Mobile GPUs and impaired algorithms

Updated: Aug 16, 2024

This article discusses algorithms that run slower on mobile GPUs (like those on Meta Quest devices) than on desktop/console GPUs. Developers are encouraged to understand the tradeoffs before using these algorithms.

Using the output of a previous render pass as an input

A common rendering technique is to use a rendered frame as input for another pass, such as bloom, blur, or tonemapping. Although possible, this behavior creates several inefficiencies in mobile GPUs.

A texture that was written to in a previous pass must be resolved before it can be read from in a following pass. This requires storing the entire texture data in unified main memory, which can be directly accessed from the GPU in mobile chipsets. Resolving the texture adds a delay, the length of which is a factor of the texture’s size.

Reading from a texture in main memory is ~1 order of magnitude slower than reading from a texture tile in GPU memory.

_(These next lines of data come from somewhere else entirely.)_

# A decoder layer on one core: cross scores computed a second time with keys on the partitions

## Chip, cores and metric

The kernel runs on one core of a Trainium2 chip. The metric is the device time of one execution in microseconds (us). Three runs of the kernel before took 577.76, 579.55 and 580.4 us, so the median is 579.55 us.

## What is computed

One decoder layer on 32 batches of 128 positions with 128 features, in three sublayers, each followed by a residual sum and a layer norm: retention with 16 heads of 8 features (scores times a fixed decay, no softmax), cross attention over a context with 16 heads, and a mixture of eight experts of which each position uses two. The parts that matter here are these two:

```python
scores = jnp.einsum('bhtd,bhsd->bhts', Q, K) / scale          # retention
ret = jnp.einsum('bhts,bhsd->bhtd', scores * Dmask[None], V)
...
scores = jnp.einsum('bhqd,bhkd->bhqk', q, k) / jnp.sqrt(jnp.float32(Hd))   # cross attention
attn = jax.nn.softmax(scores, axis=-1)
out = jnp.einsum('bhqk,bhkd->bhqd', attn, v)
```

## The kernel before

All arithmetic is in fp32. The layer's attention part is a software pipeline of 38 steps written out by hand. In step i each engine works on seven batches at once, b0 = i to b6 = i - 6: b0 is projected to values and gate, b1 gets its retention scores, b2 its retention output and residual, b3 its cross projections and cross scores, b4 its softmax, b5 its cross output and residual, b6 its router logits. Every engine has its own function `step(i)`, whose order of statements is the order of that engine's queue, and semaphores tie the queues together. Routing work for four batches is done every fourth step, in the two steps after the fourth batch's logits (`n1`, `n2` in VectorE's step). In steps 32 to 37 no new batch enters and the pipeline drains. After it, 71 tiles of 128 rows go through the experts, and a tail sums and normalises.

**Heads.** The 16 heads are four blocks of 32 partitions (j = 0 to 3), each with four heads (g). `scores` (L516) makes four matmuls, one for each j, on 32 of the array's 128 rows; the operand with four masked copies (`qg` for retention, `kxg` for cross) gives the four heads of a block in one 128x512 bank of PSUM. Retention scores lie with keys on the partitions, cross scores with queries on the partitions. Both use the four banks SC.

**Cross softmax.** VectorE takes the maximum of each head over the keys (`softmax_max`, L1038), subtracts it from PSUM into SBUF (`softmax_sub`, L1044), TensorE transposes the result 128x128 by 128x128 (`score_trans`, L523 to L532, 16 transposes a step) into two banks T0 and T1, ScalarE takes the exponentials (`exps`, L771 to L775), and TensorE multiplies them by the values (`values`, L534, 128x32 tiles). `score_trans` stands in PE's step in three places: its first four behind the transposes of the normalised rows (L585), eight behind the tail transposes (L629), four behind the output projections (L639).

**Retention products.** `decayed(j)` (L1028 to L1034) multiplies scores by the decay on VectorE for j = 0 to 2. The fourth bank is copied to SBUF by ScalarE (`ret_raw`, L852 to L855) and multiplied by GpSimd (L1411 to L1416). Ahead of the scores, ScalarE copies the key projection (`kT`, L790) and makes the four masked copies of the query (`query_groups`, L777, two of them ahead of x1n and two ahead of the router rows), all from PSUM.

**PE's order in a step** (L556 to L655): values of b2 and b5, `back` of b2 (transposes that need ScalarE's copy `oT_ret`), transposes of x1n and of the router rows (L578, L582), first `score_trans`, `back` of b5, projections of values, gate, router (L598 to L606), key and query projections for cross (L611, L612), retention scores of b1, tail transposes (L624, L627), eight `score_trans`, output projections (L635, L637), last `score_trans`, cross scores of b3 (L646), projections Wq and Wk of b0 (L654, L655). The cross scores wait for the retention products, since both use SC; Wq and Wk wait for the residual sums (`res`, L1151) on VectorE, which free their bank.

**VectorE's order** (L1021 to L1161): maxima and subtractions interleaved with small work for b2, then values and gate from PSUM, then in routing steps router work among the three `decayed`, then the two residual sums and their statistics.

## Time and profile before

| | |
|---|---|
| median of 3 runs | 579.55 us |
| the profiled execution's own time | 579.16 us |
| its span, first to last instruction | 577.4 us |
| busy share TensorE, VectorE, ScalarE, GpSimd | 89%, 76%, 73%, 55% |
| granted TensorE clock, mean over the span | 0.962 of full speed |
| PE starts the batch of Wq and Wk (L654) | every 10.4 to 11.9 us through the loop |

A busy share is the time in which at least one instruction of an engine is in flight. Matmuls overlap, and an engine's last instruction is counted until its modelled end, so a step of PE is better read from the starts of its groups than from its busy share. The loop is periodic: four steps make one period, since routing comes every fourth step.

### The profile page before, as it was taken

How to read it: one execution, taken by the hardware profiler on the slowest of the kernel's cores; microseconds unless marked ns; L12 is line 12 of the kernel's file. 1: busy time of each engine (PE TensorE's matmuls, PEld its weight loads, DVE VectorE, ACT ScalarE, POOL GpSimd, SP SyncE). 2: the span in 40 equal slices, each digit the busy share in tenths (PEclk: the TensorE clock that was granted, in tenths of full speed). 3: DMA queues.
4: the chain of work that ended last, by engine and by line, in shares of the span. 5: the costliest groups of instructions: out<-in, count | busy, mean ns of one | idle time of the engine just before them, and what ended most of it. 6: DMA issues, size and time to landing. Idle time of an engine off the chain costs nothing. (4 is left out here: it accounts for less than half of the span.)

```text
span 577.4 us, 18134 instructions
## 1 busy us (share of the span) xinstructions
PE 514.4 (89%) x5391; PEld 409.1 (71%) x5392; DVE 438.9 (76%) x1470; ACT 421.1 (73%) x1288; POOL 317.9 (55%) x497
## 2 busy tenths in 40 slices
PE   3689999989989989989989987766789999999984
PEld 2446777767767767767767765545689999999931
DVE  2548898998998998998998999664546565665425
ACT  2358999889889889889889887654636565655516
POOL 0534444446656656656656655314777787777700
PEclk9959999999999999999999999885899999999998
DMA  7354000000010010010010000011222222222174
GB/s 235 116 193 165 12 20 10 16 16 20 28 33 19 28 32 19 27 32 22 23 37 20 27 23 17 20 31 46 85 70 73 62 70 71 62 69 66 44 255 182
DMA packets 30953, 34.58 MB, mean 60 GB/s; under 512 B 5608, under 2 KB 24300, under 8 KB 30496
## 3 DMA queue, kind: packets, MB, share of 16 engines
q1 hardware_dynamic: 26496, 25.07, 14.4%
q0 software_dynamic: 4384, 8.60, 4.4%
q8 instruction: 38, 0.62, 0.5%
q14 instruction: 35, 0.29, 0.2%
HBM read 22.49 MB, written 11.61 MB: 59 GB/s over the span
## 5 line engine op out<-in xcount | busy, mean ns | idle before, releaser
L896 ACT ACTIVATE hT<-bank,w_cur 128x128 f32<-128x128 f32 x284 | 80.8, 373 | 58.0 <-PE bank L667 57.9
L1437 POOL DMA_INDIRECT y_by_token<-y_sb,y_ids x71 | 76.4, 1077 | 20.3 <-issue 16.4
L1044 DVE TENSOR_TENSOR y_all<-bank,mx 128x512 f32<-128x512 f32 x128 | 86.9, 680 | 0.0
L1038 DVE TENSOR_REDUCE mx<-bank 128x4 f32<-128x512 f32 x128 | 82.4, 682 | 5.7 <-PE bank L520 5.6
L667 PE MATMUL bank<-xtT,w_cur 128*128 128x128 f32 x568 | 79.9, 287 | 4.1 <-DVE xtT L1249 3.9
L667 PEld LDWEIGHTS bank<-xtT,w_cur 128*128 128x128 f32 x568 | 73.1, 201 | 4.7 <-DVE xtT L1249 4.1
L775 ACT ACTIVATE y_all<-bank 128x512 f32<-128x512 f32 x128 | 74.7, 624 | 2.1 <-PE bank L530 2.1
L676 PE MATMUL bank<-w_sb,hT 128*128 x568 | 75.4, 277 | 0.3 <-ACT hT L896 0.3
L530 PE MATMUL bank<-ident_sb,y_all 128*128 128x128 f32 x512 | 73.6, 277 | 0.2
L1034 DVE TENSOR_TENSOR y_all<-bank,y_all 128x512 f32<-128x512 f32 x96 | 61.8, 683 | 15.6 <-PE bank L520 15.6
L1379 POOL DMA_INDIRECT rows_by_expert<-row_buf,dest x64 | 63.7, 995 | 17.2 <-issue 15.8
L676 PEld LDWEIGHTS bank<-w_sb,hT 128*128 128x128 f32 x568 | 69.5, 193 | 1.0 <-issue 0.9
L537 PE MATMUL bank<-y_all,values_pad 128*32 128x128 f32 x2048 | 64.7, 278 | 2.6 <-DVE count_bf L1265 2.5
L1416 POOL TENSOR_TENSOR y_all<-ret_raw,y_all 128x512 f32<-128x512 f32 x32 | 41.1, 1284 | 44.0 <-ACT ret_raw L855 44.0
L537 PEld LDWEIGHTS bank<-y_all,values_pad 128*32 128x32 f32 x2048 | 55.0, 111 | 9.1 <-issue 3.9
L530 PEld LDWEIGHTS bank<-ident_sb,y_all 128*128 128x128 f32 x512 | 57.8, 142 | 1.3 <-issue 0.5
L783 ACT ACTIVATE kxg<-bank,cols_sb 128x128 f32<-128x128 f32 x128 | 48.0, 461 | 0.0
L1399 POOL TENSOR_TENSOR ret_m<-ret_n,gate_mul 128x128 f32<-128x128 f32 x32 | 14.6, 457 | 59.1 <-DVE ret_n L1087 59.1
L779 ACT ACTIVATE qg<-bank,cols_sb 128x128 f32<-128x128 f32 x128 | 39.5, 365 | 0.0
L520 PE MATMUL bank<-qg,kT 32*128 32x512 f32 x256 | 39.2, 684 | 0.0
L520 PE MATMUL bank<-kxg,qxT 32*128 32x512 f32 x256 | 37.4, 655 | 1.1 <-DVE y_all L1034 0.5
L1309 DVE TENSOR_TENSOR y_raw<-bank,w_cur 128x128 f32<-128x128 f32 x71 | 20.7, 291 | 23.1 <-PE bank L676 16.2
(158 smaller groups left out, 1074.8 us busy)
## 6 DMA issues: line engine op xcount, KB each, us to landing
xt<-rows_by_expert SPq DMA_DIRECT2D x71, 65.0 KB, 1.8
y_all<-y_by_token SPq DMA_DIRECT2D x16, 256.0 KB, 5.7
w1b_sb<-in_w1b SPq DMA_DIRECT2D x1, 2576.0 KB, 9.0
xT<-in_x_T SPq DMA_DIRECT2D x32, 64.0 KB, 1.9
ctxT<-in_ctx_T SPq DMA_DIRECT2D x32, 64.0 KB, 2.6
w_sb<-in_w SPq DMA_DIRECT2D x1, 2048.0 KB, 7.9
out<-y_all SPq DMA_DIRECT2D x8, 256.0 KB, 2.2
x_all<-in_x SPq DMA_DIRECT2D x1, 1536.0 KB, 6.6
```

If your render pipeline involves copying from an allocated texture into the render swapchain, you may be unable to apply Fixed Foveated Rendering and MSAA, which only apply when rendering directly into the swapchain texture.

Some techniques that commonly appear as secondary passes, which don’t need information about neighboring pixels, such as tonemapping, can be implemented as subpasses in Vulkan. Subpasses, which run at the end of a pass, do not incur a resolve cost.

Developers whose application’s art style demands bloom, blur, or other techniques which need information about multiple pixels written in a previous render pass, are encouraged to read Advanced GPU Pipelines and Loads, Stores, and Passes to understand the under-the-hood behaviors and costs associated with these techniques.

Expensive vertex shaders

As discussed in Mobile GPUs and Tiled Rendering, tile-based GPUs have a binning step, which runs the vertex shaders for every triangle, and records which tiles each triangle touches in its final position. The binning step only records the tiles touched per-triangle, not the output of the vertex shader per-triangle. This means the vertex shader will be re-run per-triangle, per-tile, when it is time to render that tile.

The result of this algorithm is that a single triangle’s vertex shader, rather than being run once per-frame, is run at least twice per-frame (once for binning, and once if that triangle fits in a single tile), or up to [2*# tiles + 1] times per-frame (once for binning, and once for every tile in the entire screen -- if the triangle covers the entire screen).

This high maximum number is because a triangle can be split into multiple triangles in order to fit inside a bin, as shown here:

Example of triangles being split to fit inside a bin

Some additional notes on this issue:

The binning process runs a modified version of the supplied vertex shader, which only performs operations that affect the output position. Per-vertex lighting calculations and similar non-position-modifying algorithms will not run during the binning step.

Generally, triangles with a higher area-to-perimeter ratio (“fatter” triangles) will fit into fewer tiles than long, skinny triangles. For this reason, triangulating with methods that maximize “fat” triangles is recommended. Example of two different triangulation methods

Example of two different triangulation methods

Applications should not assume the number or location of bins. It is possible for Foveated Rendering and Dynamic Resolution to modify bins at runtime. Rather than attempt to optimize for bin location, simply accept that “triangles are more expensive on mobile GPUs”. If possible, use normal maps instead of geometric detail.